I am starting a brand new tank...a 54 gallon corner bow front tank. I have a well established tiny 15 gallon tank that has been problem free for 5 years. In that little tank, I have 2 clowns, an aptaisia file fish, a dottyback, an anemone, live rock and some snails, mushrooms and beginner corals.

Eventually, I want to move all of these things to my big tank and disband the little tank.

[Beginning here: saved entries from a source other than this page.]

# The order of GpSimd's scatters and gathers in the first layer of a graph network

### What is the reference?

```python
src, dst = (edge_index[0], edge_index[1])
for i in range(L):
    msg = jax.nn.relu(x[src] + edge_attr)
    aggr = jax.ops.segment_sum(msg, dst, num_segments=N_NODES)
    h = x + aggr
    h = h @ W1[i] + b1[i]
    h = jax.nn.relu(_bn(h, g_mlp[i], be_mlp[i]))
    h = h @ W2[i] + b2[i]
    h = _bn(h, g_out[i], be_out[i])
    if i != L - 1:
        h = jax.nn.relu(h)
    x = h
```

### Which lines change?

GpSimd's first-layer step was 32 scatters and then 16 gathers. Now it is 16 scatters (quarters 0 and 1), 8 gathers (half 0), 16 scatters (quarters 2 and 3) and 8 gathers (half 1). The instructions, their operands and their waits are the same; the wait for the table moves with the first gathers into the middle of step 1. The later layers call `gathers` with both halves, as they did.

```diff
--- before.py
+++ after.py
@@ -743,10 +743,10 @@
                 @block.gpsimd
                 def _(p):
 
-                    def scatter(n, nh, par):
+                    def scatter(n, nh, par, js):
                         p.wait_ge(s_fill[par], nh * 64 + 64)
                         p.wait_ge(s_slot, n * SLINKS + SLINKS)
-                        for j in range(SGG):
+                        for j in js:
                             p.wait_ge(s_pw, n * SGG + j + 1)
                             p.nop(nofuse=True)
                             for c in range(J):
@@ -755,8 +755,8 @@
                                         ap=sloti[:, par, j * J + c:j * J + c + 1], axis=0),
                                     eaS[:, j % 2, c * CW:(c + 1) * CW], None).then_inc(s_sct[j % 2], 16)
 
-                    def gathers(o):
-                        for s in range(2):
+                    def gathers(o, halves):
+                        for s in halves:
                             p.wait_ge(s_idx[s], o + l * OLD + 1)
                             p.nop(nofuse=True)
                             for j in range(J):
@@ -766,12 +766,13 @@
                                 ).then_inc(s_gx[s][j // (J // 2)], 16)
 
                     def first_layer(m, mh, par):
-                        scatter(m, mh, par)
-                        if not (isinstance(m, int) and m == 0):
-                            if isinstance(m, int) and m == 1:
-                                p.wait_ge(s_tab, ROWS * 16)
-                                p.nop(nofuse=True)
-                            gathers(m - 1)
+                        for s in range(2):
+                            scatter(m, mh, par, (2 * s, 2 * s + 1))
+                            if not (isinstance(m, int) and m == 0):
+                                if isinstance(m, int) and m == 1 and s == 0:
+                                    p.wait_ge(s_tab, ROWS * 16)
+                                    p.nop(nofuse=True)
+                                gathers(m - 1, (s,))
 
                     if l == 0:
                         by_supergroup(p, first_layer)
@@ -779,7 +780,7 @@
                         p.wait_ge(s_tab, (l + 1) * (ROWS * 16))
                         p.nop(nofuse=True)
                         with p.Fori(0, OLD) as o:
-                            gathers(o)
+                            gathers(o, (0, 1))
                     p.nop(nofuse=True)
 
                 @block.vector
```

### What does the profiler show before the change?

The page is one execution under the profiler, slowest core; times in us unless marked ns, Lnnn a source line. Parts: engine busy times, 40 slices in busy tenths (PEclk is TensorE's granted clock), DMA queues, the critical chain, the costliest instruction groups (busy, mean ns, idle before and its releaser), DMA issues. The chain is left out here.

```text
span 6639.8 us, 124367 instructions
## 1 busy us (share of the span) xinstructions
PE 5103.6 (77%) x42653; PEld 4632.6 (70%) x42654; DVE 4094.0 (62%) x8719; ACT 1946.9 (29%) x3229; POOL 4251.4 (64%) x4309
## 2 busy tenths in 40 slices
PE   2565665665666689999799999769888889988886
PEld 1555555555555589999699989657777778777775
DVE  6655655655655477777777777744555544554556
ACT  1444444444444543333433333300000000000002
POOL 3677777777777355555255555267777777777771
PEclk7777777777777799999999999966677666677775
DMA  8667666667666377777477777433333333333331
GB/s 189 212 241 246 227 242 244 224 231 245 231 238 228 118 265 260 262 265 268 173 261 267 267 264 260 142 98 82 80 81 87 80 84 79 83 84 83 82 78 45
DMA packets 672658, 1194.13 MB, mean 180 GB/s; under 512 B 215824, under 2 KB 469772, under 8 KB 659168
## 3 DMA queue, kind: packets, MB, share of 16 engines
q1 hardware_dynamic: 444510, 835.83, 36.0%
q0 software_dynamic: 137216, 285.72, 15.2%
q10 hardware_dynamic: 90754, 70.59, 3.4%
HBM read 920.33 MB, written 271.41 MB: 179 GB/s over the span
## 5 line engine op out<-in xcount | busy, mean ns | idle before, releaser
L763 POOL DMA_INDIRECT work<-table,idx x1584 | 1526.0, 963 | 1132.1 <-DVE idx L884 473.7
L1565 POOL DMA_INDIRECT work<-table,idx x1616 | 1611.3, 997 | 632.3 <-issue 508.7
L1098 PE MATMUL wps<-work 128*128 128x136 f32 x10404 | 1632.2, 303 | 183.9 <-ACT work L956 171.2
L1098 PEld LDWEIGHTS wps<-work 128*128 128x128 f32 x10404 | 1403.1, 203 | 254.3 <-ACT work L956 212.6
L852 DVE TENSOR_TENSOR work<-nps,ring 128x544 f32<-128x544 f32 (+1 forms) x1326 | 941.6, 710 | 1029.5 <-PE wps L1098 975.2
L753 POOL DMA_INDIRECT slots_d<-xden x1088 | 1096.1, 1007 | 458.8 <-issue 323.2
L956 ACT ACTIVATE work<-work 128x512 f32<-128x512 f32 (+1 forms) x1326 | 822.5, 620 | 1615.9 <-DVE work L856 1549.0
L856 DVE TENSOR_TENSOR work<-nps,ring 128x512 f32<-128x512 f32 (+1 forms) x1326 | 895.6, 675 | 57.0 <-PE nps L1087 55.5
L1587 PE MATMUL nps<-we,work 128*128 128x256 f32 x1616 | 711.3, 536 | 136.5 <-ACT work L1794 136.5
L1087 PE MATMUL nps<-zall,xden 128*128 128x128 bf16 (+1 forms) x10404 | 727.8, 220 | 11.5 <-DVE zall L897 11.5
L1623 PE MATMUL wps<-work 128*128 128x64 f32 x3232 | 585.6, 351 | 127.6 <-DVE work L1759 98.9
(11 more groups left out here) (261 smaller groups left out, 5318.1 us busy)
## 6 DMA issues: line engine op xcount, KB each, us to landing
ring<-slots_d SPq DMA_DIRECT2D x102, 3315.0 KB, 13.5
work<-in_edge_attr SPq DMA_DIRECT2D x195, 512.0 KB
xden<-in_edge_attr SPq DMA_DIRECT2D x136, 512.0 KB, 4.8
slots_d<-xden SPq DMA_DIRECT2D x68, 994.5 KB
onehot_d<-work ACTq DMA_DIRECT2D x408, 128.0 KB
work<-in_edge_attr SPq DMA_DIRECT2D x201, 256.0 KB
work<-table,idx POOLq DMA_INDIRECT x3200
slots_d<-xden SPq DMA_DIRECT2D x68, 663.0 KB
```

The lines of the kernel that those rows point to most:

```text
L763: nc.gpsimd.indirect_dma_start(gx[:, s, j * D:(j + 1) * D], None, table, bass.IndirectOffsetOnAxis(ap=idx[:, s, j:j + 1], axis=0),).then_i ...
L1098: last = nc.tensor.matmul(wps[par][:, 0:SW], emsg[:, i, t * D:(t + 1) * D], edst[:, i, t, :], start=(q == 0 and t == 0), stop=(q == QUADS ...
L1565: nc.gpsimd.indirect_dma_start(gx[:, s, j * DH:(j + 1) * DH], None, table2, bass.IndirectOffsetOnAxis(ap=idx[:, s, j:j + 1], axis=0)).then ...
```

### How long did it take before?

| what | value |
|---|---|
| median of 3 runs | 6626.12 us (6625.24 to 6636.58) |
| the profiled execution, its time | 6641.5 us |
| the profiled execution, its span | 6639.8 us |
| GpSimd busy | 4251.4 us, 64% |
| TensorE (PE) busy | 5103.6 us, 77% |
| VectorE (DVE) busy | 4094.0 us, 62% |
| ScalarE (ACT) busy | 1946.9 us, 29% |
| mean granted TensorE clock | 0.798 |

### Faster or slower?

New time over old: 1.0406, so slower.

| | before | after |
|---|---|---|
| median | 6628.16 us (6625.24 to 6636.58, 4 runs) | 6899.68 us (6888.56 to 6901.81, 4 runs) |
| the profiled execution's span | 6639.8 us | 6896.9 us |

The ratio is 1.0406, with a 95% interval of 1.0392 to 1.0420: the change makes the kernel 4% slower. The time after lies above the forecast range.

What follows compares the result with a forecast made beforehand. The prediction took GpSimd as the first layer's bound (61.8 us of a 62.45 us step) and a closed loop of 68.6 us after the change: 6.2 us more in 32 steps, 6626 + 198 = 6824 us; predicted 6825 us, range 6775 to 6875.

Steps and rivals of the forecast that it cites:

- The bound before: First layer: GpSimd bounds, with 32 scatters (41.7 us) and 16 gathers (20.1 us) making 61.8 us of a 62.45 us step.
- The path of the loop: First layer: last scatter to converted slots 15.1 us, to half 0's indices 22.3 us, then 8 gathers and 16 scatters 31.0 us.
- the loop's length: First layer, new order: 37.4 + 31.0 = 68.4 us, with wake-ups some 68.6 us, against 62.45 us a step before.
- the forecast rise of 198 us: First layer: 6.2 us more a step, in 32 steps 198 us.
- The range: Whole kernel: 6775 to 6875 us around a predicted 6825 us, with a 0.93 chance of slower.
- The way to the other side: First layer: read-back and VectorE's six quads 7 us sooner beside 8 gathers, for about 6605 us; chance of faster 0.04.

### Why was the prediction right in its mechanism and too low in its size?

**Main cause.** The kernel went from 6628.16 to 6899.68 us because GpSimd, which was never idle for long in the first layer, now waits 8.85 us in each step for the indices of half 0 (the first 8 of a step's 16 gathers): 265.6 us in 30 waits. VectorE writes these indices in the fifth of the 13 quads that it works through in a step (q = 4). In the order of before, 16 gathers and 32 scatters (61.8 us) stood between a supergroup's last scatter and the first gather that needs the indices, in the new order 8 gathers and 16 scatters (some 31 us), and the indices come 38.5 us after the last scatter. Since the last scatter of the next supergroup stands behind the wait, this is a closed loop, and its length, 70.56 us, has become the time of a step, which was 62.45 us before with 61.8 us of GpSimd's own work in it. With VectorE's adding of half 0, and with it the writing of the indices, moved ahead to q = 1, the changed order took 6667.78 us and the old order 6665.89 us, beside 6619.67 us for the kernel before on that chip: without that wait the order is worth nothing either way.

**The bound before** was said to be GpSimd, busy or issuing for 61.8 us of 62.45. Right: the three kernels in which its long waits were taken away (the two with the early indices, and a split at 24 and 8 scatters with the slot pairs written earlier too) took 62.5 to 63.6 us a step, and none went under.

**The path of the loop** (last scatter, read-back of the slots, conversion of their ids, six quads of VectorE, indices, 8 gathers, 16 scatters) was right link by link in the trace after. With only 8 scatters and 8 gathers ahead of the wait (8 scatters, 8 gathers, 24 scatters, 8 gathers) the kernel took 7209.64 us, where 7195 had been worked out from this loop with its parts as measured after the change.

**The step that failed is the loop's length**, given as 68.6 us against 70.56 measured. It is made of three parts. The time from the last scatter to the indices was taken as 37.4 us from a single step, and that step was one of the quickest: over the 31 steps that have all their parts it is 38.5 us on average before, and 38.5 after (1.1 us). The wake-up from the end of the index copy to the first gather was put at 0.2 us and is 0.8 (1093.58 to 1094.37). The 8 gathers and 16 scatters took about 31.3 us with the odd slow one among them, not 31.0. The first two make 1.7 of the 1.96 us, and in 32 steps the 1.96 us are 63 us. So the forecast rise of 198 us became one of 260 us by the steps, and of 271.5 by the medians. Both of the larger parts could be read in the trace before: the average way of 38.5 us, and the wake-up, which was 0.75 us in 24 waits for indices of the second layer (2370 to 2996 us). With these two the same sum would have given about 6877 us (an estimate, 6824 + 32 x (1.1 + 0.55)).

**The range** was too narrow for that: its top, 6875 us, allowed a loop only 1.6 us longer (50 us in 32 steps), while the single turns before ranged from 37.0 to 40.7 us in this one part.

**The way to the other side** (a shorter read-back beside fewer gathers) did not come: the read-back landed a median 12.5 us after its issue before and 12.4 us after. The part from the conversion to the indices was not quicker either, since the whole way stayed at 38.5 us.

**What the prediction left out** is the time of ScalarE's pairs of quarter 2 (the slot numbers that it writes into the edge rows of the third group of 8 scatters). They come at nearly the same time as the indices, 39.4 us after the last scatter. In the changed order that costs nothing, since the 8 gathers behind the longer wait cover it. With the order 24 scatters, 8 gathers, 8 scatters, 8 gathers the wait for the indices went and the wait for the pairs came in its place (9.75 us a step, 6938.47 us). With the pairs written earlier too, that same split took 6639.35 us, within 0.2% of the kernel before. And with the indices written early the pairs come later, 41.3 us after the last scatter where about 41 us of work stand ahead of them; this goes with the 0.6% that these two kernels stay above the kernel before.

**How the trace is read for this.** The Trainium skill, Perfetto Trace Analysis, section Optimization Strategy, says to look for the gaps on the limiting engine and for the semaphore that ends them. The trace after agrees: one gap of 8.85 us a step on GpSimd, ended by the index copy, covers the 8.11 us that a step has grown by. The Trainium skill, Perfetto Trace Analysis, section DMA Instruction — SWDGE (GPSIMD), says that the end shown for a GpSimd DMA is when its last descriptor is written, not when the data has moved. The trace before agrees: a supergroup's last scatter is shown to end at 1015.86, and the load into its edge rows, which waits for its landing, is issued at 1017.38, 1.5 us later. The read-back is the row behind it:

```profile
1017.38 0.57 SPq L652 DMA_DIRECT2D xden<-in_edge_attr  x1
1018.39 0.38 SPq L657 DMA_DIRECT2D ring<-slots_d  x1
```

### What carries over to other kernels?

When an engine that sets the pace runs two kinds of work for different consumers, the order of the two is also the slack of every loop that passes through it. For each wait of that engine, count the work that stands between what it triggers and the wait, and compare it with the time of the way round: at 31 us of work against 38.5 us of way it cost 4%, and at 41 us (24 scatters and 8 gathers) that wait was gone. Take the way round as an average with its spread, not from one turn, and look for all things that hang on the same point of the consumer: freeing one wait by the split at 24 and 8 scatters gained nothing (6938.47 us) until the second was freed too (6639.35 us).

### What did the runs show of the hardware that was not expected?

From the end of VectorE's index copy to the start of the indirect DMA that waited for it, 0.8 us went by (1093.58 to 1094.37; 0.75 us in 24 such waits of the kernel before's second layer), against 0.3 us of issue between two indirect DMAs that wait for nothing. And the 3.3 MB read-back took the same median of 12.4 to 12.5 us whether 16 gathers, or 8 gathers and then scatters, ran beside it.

I have called 4 different LFS and have gotten 4 different answers as to how to get my bigger tank up and running well. Two of the stores are pushing a bacteria in a bottle (like Turbo Starter), one is telling me to add some chromis to the tank. One is telling me to simply add live sand, saltwater and next week to begin adding some live rock.

I have begun the tank by doing the last suggestion of adding the live sand and saltwater. Iconnected a large cannister filter and thermometer, and have two powerheads nicely moving the water (gently), by using a Hydor wavemaker timer. So...salt is at 1.023, temp is now set at 76 degrees.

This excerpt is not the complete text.